The funnel plot cannot provide numerical estimates of the true effect size, but there are various methods that can. The most commonly used are the trim and fill methods. They come in 3 variants of which 2 are applicable here.
#trim and fill estimates
meta_trimfill_L0 = trimfill(meta_main, estimator = "L0") %T>% print
##
## Estimated number of missing studies on the left side: 0 (SE = 2.6645)
##
## Random-Effects Model (k = 25; tau^2 estimator: REML)
##
## tau^2 (estimated amount of total heterogeneity): 0.7823 (SE = 0.2746)
## tau (square root of estimated tau^2 value): 0.8845
## I^2 (total heterogeneity / total variability): 89.49%
## H^2 (total variability / sampling variability): 9.51
##
## Test for Heterogeneity:
## Q(df = 24) = 134.1304, p-val < .0001
##
## Model Results:
##
## estimate se zval pval ci.lb ci.ub
## 1.0313 0.1959 5.2637 <.0001 0.6473 1.4152 ***
##
## ---
## Signif. codes: 0 '***' 0.001 '**' 0.01 '*' 0.05 '.' 0.1 ' ' 1
meta_trimfill_R0 = trimfill(meta_main, estimator = "R0") %T>% print
##
## Estimated number of missing studies on the left side: 3 (SE = 2.8284)

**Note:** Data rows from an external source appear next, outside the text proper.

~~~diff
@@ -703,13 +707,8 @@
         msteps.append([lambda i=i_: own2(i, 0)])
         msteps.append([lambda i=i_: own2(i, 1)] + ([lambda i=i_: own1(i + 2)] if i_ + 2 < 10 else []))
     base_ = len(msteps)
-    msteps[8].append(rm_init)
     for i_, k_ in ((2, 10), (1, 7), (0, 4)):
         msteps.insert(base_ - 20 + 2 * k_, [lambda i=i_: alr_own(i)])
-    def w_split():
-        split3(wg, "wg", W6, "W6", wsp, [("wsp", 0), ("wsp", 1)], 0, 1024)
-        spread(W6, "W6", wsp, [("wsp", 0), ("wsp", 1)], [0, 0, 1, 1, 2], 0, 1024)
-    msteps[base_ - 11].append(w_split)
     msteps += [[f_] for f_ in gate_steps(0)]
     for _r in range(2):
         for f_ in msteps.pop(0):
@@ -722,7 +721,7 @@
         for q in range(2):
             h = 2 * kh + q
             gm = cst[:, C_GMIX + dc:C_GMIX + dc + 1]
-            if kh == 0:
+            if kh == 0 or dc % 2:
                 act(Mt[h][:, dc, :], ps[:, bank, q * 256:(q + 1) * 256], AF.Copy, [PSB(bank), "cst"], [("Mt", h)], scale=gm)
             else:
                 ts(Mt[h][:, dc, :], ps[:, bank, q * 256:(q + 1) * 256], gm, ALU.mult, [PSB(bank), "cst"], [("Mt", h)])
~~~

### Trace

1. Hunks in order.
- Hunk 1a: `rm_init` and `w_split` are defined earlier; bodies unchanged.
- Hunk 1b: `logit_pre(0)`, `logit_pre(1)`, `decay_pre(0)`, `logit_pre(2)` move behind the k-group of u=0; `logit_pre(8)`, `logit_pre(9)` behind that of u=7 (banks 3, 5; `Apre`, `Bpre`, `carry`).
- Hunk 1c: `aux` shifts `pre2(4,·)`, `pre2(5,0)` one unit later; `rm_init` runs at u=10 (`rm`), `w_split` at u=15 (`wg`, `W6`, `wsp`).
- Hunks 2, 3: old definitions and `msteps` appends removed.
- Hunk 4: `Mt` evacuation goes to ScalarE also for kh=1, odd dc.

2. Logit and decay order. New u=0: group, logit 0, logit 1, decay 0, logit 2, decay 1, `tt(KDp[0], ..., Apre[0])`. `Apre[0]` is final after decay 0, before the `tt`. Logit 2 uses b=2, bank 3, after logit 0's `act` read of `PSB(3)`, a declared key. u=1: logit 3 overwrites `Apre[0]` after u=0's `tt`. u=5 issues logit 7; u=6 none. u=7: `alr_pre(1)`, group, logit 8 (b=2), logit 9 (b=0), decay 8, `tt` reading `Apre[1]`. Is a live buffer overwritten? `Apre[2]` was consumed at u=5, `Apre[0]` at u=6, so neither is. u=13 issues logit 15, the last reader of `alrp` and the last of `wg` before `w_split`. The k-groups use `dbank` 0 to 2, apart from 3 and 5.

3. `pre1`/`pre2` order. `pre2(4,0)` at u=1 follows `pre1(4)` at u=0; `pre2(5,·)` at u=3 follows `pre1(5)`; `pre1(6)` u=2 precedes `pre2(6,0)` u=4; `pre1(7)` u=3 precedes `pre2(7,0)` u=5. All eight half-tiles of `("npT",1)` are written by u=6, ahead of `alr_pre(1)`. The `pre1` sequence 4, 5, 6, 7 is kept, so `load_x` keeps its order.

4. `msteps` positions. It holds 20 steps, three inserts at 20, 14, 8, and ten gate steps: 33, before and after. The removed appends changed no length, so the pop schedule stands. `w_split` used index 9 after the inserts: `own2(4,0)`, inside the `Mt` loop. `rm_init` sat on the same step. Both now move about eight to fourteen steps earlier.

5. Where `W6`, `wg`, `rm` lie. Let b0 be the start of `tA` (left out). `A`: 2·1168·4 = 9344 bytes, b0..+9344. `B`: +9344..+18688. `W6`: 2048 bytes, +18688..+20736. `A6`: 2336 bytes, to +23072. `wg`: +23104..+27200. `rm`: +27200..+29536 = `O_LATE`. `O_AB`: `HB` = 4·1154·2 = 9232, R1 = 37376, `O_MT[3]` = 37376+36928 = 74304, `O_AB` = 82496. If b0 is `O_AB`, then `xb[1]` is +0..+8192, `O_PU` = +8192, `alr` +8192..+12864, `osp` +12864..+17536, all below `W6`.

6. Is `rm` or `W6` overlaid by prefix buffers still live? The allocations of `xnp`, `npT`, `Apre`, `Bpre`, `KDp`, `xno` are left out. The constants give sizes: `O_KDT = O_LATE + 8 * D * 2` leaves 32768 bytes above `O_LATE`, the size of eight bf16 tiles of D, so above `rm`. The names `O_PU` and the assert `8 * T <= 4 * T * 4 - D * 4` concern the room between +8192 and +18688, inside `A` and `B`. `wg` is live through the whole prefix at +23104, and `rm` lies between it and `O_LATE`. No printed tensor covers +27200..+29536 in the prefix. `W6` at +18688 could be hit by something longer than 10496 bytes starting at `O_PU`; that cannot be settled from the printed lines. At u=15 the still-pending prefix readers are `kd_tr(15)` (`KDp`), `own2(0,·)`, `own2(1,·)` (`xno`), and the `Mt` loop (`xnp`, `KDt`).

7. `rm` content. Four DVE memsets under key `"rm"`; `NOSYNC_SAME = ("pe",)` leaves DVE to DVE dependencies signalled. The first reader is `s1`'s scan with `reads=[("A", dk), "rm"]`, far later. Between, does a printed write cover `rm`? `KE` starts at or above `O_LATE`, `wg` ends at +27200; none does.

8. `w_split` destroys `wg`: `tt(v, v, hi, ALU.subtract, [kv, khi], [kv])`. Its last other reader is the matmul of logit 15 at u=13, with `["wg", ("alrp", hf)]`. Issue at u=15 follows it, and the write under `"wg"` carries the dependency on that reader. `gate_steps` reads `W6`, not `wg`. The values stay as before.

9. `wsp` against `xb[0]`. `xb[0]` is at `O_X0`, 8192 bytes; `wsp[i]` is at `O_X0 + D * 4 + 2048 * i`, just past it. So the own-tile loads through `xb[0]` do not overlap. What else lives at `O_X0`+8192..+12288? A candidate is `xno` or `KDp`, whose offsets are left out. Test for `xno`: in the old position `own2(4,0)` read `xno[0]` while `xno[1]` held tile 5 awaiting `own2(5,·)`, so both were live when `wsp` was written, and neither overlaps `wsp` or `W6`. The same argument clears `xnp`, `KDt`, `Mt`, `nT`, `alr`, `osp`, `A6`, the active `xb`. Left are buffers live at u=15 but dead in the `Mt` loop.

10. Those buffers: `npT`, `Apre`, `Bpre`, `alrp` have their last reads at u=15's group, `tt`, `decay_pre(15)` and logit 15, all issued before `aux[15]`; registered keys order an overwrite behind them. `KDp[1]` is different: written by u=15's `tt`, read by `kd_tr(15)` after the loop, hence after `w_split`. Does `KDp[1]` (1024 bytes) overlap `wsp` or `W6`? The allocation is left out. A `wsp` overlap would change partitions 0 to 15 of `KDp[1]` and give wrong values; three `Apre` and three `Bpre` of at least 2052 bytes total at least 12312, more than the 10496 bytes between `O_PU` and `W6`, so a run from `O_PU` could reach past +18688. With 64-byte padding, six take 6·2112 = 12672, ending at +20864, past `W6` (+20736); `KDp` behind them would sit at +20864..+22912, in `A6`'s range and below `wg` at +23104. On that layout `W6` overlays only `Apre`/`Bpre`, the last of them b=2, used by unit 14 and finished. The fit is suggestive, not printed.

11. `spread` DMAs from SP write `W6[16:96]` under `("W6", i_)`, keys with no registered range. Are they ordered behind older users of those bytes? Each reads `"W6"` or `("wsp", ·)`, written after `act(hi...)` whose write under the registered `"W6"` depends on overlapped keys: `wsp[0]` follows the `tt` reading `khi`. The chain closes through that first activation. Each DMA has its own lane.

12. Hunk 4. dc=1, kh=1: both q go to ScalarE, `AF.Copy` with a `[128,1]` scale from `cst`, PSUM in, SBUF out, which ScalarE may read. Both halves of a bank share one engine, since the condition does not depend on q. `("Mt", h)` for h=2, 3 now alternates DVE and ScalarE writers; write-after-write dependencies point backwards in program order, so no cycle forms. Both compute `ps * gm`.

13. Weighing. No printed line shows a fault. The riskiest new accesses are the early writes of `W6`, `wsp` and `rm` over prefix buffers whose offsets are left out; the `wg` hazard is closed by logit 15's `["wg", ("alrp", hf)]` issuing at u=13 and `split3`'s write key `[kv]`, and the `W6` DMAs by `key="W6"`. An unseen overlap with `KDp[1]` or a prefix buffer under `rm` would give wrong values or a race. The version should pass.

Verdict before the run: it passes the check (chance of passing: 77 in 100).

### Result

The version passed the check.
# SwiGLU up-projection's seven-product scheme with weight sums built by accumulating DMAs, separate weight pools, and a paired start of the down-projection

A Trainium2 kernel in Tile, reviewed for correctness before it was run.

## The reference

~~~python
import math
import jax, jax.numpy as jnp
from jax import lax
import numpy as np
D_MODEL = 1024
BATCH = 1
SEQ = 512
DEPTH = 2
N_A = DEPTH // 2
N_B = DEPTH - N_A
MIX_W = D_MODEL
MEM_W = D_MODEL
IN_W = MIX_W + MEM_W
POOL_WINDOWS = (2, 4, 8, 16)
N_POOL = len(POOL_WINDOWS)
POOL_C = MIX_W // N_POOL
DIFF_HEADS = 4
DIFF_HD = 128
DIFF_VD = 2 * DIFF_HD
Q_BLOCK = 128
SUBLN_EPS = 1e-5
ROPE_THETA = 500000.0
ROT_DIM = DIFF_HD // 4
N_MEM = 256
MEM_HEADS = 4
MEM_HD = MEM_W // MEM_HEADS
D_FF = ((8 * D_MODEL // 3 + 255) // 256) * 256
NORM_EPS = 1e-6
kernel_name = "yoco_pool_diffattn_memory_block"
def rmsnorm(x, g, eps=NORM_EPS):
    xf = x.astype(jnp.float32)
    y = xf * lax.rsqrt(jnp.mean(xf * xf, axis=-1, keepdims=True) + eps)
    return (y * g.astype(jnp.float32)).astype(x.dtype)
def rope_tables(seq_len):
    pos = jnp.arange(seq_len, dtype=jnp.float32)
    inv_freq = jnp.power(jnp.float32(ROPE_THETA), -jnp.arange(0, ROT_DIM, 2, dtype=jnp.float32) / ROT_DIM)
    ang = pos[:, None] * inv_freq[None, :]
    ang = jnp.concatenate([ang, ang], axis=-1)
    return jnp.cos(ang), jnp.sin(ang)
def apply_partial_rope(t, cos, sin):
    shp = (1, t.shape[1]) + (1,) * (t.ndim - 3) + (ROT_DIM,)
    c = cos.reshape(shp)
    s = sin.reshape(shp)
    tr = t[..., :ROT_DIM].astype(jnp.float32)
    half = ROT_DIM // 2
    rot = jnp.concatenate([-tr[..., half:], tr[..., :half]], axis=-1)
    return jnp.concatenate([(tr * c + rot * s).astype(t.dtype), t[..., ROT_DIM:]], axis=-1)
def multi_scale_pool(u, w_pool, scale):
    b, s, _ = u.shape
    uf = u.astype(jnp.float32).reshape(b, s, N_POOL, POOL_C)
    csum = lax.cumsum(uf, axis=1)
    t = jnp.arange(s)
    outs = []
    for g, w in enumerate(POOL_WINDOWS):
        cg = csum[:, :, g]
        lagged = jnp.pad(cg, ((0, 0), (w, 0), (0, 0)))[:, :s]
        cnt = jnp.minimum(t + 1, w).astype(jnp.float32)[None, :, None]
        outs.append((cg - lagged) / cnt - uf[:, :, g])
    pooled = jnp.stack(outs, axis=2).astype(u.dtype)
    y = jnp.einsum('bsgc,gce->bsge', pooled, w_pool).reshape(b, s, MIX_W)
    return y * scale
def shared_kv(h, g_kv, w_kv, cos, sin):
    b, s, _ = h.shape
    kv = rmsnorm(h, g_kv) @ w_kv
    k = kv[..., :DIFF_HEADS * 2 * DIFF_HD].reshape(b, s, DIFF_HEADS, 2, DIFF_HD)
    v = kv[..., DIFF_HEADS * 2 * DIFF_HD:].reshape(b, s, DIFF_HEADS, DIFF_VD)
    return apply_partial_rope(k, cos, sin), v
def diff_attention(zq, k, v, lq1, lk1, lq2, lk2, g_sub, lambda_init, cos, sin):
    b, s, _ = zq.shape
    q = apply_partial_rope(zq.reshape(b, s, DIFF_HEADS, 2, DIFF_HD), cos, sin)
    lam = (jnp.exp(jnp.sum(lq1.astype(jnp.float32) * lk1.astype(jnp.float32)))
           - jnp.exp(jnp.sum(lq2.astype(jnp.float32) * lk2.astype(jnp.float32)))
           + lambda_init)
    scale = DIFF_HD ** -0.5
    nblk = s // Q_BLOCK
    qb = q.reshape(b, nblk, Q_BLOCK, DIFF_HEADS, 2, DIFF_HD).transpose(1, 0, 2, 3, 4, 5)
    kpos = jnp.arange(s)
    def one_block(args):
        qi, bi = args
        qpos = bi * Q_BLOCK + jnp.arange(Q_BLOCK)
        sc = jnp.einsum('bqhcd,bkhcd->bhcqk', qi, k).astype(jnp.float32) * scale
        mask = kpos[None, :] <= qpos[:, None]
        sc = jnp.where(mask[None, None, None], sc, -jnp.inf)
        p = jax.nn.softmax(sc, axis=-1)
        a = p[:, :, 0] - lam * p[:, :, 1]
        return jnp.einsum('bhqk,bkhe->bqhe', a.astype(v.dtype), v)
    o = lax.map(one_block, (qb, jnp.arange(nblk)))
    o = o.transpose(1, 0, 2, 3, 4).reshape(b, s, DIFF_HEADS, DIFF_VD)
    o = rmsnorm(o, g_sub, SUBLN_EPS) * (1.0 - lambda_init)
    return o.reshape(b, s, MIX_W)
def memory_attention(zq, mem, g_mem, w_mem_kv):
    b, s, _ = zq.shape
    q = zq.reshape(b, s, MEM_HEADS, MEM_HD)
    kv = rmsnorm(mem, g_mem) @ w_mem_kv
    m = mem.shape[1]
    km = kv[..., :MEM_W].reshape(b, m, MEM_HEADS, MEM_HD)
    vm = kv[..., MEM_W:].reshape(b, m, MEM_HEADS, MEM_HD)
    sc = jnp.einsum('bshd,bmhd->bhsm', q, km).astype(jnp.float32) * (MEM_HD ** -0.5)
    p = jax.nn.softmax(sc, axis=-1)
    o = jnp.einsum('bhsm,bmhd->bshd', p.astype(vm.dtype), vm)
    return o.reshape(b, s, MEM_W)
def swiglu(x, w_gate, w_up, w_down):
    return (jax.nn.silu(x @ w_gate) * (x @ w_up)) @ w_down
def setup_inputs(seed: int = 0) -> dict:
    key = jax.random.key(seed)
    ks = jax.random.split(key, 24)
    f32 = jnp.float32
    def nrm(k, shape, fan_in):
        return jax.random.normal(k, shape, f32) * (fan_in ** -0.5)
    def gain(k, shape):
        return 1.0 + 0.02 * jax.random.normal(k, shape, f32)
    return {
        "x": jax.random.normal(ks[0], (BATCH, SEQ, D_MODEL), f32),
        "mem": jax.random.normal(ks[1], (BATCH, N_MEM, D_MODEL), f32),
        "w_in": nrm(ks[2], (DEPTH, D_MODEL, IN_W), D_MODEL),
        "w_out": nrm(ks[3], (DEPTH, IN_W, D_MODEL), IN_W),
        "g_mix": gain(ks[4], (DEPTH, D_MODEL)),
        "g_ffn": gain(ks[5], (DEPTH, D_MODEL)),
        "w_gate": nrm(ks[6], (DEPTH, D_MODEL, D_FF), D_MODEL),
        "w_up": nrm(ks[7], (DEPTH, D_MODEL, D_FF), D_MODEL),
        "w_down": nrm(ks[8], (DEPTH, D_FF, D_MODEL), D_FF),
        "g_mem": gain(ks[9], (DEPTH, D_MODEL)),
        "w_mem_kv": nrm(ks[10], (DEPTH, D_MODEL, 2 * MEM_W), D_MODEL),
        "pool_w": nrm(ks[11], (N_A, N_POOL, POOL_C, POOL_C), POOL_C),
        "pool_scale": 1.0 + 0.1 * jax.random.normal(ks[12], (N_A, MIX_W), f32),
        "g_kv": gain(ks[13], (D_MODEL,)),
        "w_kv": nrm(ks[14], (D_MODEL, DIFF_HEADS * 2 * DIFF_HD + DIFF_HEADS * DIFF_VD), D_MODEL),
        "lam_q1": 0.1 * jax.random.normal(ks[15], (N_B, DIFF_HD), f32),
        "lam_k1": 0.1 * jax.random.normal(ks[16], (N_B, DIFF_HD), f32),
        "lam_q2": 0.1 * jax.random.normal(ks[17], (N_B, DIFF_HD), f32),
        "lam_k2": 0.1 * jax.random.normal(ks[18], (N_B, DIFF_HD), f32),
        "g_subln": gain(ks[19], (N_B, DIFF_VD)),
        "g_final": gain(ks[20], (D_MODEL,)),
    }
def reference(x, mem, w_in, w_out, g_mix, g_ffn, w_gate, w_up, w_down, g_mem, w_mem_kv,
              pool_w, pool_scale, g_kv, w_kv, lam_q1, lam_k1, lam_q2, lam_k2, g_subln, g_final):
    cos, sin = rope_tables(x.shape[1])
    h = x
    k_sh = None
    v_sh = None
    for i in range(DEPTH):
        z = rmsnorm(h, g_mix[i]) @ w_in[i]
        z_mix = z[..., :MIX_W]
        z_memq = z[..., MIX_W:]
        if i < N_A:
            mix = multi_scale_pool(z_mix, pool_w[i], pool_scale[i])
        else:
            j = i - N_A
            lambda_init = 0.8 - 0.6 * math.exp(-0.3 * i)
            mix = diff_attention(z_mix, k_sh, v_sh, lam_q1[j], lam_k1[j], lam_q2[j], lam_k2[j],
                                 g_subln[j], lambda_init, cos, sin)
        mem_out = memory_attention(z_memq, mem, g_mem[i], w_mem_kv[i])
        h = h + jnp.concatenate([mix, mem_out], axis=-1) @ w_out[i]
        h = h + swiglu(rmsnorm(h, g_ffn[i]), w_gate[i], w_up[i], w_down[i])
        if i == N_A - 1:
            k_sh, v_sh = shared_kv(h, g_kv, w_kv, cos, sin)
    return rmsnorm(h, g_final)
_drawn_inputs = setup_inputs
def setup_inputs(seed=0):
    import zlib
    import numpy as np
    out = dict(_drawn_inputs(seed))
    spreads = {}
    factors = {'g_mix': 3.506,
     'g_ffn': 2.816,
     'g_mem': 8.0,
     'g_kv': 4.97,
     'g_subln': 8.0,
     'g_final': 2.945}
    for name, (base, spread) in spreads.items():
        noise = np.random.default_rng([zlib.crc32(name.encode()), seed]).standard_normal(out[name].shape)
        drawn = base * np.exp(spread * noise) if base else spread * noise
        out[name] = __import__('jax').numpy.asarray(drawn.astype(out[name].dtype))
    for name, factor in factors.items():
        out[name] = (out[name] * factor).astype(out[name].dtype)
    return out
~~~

## Test of H0: no missing studies on the left side: p-val = 0.0625
##
## Random-Effects Model (k = 28; tau^2 estimator: REML)
##
## tau^2 (estimated amount of total heterogeneity): 1.6013 (SE = 0.4886)
## tau (square root of estimated tau^2 value): 1.2654
## I^2 (total heterogeneity / total variability): 94.21%
## H^2 (total variability / sampling variability): 17.28
##
## Test for Heterogeneity:
## Q(df = 27) = 199.9772, p-val < .0001
##
## Model Results:
##
## estimate se zval pval ci.lb ci.ub
## 0.7578 0.2536 2.9879 0.0028 0.2607 1.2549 **
##
## ---
## Signif. codes: 0 '***' 0.001 '**' 0.01 '*' 0.05 '.' 0.1 ' ' 1
Surprisingly, the first variant of trim and fill does not impute any missing studies, and the second variant only imputes 3. Simulation studies of these methods have shown that they generally have lower power, meaning that when k is small (as it is here), they sometimes miss even sizable publication bias. For this reason we can’t be very certain about these conclusions.
The large twin control study for exercise makes any very large effect very improbable, but is congruent with smaller effects such as that seen based on the 5 largest studies: d = 0.253 There is another recent meta-analysis of exercise for depression (Rebar et al 2015), but it meta-analyzed other meta-analyses not primary studies and was thus not interesting to re-analyze. However, it did find a much smaller effect size than the Schuch study, d = 0.50.